第4話畑
おれが目を覚ますと、そこは畑であった。
身体を動かせない。当たり前だ。トウモロコシに転生したんだから。
それにしても、暑い。
早く収穫してくれ。
すると、農家のおばさんがおれを収穫した。数枚、皮を剥いたので、いくぶん涼しい。
作業所で、身体を洗われ箱詰めされ、軽トラの荷台に乗せられた。
到着したのは、スーパーであった。
店員のおばさんがおれたちトウモロコシを陳列した。スーパーの温度はいくぶん外にいるより、ここち良かった。
「よう、先生」
おれは見渡した。

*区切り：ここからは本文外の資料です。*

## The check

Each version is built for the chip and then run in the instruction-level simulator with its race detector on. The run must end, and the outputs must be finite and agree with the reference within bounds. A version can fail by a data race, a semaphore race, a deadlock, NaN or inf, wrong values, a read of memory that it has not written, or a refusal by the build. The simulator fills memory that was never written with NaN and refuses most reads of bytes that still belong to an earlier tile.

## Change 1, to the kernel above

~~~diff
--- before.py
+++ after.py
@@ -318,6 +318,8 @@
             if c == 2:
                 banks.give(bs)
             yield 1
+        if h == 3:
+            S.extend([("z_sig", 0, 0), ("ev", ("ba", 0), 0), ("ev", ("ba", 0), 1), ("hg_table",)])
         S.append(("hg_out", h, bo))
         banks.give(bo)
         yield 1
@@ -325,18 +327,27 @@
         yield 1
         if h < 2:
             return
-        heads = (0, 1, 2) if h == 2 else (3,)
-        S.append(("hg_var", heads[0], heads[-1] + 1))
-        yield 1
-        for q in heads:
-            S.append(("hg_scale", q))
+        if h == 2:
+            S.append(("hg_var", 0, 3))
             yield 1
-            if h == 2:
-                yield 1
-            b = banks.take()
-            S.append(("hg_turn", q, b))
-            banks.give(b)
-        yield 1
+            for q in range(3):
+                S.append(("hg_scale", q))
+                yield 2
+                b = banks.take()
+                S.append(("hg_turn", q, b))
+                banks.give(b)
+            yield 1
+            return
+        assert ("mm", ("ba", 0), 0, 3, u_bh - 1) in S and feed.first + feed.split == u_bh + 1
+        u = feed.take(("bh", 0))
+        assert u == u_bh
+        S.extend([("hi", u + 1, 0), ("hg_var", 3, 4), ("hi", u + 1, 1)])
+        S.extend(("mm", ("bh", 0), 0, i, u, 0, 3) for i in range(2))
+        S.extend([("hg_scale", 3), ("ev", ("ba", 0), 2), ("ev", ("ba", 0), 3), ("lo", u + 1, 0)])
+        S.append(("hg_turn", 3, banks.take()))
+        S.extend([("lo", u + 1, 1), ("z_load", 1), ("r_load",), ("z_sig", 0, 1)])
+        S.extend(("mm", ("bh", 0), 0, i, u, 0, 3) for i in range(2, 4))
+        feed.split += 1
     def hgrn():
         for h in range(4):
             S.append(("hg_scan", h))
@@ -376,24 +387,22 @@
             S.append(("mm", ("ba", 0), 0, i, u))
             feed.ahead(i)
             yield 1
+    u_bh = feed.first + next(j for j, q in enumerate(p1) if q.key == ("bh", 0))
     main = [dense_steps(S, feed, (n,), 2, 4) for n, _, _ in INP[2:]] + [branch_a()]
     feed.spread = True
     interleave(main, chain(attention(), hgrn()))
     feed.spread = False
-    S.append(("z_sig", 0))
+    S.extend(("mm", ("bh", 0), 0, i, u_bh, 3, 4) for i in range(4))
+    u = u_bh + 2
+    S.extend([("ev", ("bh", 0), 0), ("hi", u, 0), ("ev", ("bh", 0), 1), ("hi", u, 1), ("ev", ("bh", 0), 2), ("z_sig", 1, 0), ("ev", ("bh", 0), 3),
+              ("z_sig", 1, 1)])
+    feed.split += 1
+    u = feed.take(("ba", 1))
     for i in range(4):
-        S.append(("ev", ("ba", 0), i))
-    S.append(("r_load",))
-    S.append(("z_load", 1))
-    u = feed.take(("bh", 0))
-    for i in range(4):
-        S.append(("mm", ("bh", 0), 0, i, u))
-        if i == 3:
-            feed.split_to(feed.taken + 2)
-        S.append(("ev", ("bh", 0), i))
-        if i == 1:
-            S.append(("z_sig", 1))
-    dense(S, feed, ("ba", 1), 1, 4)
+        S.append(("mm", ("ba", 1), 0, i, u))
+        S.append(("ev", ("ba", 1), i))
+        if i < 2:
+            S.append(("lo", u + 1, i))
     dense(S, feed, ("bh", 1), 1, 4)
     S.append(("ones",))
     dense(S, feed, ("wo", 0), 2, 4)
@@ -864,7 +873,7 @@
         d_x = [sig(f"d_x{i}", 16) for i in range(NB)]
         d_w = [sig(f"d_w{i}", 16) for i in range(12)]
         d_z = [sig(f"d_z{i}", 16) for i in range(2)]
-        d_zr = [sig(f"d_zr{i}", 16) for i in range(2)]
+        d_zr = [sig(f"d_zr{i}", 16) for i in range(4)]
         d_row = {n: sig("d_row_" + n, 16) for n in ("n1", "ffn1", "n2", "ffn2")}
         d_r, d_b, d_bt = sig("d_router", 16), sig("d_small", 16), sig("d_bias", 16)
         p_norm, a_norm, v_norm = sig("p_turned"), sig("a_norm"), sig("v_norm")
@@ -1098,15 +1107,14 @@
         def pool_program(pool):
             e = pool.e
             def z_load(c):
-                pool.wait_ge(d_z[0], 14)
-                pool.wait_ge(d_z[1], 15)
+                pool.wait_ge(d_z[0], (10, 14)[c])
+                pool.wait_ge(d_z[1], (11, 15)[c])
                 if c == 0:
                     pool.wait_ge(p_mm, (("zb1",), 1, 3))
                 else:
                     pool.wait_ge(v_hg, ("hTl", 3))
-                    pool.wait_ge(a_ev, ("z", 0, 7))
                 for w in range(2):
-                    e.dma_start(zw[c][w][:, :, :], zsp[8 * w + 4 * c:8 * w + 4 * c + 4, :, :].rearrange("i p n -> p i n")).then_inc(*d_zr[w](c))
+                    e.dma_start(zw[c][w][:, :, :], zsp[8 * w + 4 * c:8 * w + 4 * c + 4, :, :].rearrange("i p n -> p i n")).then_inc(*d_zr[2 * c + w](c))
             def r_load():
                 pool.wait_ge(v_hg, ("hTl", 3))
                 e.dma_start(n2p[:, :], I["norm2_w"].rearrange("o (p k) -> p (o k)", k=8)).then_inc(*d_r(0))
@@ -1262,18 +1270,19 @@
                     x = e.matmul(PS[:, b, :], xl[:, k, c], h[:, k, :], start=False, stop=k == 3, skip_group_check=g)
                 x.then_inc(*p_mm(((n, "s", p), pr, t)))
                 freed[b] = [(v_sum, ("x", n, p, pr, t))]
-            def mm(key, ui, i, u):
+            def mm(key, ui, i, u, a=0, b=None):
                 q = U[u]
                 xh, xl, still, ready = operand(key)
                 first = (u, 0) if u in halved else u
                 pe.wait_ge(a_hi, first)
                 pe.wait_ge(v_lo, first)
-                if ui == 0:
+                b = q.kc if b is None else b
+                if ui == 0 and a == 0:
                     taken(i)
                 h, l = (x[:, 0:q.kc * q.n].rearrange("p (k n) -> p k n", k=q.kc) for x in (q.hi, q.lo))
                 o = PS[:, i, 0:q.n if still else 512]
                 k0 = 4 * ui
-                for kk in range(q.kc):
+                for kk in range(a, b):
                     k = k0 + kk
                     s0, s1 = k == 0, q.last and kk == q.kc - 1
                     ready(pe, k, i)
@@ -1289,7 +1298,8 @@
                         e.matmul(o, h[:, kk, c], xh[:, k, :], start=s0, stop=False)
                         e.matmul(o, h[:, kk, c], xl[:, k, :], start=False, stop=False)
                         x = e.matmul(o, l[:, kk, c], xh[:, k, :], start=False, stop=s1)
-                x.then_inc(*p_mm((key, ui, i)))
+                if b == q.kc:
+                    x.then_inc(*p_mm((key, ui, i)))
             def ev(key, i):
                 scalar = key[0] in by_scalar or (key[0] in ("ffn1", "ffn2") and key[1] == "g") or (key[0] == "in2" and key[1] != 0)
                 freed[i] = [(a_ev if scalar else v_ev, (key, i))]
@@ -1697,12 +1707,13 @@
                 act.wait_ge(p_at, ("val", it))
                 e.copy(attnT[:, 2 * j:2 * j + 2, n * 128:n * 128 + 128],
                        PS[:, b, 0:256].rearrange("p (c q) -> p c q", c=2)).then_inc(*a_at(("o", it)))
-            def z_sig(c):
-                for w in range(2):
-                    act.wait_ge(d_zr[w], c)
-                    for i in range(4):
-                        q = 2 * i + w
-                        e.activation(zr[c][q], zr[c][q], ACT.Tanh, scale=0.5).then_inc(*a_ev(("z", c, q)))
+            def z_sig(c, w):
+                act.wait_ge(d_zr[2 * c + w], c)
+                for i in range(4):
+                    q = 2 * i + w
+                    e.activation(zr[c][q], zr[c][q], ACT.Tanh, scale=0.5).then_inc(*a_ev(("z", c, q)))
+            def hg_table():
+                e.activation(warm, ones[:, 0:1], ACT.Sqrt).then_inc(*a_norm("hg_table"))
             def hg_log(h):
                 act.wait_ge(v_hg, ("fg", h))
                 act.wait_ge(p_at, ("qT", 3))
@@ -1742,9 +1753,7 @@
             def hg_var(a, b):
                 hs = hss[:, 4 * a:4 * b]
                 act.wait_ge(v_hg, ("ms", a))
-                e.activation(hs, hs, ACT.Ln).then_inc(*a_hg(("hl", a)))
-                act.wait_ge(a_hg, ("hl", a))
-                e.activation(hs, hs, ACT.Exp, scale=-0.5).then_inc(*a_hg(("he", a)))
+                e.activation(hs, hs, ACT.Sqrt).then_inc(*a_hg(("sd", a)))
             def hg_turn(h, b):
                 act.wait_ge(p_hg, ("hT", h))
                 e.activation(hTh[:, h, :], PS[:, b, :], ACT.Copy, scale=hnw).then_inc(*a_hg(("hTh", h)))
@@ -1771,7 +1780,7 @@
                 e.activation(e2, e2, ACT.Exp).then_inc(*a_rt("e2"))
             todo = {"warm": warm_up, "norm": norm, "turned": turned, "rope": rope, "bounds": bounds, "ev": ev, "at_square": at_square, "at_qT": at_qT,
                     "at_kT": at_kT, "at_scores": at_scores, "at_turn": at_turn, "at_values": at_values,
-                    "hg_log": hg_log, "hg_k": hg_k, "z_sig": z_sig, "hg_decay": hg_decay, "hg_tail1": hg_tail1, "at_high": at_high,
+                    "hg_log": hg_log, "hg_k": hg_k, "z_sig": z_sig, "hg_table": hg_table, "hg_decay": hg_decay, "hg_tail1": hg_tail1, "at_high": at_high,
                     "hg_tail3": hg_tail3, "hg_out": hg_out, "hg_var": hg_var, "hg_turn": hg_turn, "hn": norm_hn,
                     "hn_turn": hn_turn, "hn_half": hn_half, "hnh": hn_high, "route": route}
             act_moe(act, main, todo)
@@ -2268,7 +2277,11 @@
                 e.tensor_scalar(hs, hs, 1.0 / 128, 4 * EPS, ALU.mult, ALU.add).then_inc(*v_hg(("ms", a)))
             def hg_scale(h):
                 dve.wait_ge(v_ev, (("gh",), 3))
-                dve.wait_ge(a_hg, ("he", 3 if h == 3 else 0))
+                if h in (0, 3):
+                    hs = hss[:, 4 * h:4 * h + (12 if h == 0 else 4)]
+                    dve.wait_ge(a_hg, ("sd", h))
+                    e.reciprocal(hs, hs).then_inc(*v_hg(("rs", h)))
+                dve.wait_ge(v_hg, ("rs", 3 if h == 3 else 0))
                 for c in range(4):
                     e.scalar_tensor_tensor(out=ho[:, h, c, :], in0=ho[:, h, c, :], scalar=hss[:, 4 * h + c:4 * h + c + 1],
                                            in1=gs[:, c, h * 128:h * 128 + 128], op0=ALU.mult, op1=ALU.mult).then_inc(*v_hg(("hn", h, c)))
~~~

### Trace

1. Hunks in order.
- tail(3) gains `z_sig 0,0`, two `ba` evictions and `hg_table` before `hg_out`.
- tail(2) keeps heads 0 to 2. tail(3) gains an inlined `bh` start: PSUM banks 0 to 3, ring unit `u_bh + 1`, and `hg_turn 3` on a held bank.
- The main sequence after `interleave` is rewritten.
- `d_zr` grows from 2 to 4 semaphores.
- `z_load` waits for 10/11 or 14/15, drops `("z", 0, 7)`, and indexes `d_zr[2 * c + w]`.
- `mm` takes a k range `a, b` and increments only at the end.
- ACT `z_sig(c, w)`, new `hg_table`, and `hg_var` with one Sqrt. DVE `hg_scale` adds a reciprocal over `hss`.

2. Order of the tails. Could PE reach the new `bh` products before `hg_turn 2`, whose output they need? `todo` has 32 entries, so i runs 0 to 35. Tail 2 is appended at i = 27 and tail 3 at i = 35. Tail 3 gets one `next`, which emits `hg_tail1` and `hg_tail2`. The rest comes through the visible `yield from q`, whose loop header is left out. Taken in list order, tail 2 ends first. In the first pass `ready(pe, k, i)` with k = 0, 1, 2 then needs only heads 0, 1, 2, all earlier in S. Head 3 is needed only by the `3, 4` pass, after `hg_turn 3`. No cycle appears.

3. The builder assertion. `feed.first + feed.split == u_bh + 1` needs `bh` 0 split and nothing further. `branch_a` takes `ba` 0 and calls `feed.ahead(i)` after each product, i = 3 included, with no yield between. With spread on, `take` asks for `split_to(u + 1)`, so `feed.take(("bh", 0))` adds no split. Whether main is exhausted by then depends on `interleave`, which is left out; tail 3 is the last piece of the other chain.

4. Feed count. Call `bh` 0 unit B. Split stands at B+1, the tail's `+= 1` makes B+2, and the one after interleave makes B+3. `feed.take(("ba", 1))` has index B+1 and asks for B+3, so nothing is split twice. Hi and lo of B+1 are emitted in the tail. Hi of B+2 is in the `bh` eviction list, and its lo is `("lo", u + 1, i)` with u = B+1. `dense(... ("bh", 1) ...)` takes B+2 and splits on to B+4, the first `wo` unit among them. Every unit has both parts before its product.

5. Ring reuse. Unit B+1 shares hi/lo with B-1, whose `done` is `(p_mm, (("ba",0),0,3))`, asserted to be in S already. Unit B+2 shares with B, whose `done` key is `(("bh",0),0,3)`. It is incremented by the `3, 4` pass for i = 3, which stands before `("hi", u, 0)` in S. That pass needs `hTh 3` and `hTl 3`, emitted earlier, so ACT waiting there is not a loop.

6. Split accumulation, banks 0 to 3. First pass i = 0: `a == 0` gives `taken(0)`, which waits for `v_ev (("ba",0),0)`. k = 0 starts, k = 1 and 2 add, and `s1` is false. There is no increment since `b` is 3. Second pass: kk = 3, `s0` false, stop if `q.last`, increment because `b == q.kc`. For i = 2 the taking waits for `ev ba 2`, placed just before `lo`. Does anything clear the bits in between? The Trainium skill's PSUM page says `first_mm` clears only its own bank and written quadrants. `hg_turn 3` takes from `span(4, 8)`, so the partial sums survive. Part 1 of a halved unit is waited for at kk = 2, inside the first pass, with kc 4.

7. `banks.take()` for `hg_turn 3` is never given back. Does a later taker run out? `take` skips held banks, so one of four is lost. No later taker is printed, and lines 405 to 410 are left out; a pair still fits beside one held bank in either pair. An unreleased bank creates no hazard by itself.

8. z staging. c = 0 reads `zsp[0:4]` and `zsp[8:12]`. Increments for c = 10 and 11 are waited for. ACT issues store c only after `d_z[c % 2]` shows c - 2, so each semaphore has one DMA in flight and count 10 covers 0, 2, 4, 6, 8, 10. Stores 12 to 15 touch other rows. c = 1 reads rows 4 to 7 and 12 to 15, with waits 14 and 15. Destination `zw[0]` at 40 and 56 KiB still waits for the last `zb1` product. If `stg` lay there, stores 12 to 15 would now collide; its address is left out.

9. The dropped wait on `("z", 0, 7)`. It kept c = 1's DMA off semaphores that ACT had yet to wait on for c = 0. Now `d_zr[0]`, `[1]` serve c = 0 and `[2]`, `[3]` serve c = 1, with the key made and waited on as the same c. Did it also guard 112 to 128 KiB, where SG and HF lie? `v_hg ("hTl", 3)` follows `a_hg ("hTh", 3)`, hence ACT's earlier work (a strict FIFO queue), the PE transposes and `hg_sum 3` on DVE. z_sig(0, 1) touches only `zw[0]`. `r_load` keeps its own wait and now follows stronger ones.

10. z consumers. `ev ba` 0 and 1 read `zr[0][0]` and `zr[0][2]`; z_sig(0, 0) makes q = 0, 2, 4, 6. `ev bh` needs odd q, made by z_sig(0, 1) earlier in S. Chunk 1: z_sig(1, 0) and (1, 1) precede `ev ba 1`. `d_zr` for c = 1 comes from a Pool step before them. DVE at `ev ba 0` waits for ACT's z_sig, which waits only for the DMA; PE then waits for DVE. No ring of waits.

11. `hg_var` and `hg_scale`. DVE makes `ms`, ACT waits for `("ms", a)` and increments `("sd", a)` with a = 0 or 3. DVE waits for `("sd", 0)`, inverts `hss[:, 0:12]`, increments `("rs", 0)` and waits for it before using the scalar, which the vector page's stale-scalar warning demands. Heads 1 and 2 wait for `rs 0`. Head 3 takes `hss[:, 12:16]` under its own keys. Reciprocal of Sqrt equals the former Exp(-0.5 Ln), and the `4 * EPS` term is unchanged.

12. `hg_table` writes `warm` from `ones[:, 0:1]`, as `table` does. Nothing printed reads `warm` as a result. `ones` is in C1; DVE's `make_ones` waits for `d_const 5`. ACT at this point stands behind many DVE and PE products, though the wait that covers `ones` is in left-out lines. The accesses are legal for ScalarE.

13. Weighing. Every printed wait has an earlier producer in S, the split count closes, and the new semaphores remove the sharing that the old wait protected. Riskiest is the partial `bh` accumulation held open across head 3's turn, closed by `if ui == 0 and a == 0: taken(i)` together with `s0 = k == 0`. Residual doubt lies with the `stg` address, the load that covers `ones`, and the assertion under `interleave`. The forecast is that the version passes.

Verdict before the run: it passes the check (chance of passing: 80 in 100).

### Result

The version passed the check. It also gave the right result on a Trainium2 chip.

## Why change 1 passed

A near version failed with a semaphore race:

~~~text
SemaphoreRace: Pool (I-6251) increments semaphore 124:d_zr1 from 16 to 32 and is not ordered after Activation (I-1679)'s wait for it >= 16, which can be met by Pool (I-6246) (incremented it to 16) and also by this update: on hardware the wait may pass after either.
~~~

目が届く範囲で。身体は動かないのだから。
それより、さあ、人間よおれを食べてくれ。出来ればキレイなお姉さんに。
「おれだよ、赤ら顔の」
「お前はあの赤ら顔が?」
「そうだよ」
「お前もダーツを投げたのか?」
「あぁ、トマトに転生しやがった。かわいい女の子に食ってもらいたいなぁ」
「おれもだよ」
客が現れた。
トマトの赤ら顔は、70代のばあちゃんがつかみ、買い物カゴに入れられた。
「先生、助けてくれ~」
「また、転生すりゃいいさ」
「おれはやだ~」
赤ら顔の訴えむなしく、ばあちゃんが買って行った。
「おれを食べてくれるのは誰だ!」
そこに、20代であろう女の子がトウモロコシに手を伸ばした。
おれか?やった!
女の子は隣のトウモロコシを掴んだ。
何故だ~!
すると、おれを掴む者がいた。腕が剛毛に覆われたひげの濃い男だった。
「ヒィッ、た、助けてくれ~」
おれの叫びが、人間に届く事なぞなく買われてしまった。